Let $A$ be an $n\times n$ matrix, not assumed to be symmetric or positive definite. Assume the existence of an $A$-orthonormal system $\{u^{(1)},u^{(2)},..., u^{(n)}\}$ and prove that $A$ is symmetric and positive definite.

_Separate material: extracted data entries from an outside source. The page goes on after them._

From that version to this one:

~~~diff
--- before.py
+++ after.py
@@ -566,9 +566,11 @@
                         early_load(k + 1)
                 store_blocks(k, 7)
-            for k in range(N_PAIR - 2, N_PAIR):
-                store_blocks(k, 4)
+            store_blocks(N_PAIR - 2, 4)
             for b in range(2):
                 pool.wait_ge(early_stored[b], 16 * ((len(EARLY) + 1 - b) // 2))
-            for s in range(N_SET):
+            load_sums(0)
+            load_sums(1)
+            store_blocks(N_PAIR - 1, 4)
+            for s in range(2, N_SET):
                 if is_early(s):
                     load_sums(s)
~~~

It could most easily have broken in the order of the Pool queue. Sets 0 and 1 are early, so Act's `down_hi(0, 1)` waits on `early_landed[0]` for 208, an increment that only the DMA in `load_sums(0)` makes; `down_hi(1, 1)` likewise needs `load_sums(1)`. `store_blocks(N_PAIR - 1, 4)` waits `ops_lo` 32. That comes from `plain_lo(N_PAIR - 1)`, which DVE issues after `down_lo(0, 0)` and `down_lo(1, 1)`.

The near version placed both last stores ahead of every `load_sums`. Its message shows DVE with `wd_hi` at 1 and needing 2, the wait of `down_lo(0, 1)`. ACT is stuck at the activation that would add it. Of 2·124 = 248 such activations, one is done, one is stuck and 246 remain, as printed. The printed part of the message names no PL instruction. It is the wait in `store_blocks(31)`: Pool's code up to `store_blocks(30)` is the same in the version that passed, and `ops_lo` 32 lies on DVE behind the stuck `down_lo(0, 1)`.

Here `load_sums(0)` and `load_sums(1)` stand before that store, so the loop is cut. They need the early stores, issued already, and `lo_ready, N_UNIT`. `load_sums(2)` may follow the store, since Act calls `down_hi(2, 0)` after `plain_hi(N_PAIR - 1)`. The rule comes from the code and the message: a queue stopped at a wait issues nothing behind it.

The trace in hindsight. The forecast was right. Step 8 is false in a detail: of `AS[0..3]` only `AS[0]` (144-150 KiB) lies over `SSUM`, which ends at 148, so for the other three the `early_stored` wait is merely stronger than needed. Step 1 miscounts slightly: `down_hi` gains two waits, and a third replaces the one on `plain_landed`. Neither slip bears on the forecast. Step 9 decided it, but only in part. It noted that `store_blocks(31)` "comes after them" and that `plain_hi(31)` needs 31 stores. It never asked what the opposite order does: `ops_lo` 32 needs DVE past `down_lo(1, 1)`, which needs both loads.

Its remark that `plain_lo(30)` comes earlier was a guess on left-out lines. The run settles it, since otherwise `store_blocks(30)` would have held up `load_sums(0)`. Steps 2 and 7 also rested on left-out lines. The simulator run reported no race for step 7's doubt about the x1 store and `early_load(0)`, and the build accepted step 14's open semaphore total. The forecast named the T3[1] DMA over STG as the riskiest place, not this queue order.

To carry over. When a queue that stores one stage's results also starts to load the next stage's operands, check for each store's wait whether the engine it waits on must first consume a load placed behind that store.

I know that $U^{T}AU=I$ where $U$ is the $n\times n$ matrix whose columns are $u^{(1)}, u^{(2)},...,u^{(n)}$, with which $(U^{T}AU)^{T}=I^{T}$ and so $U^{T}A^{T}U=I$ so $U^{T}AU=U^{T}A^{T}U$ so $A=A^{T}$. Besides, let $x\in \mathbb{R}^n$ such that $x\neq 0$, then there are $c_1,c_2,...,c_n$ such that $x=U\begin{bmatrix}c_1\\. \\. \\c_n\end{bmatrix}$ and so $x^{T}Ax=[c_1...c_n]U^{T}AU\begin{bmatrix}c_1\\. \\. \\c_n\end{bmatrix}=c_1^2+c_2^2+...+c_n^2>0$, then $A$ is positive definite.
Is this reasoning correct? Thank you very much.
Yes, it is correct. Short, sweet, very elegant. Nice job!
I can say no more because there is no more to be said!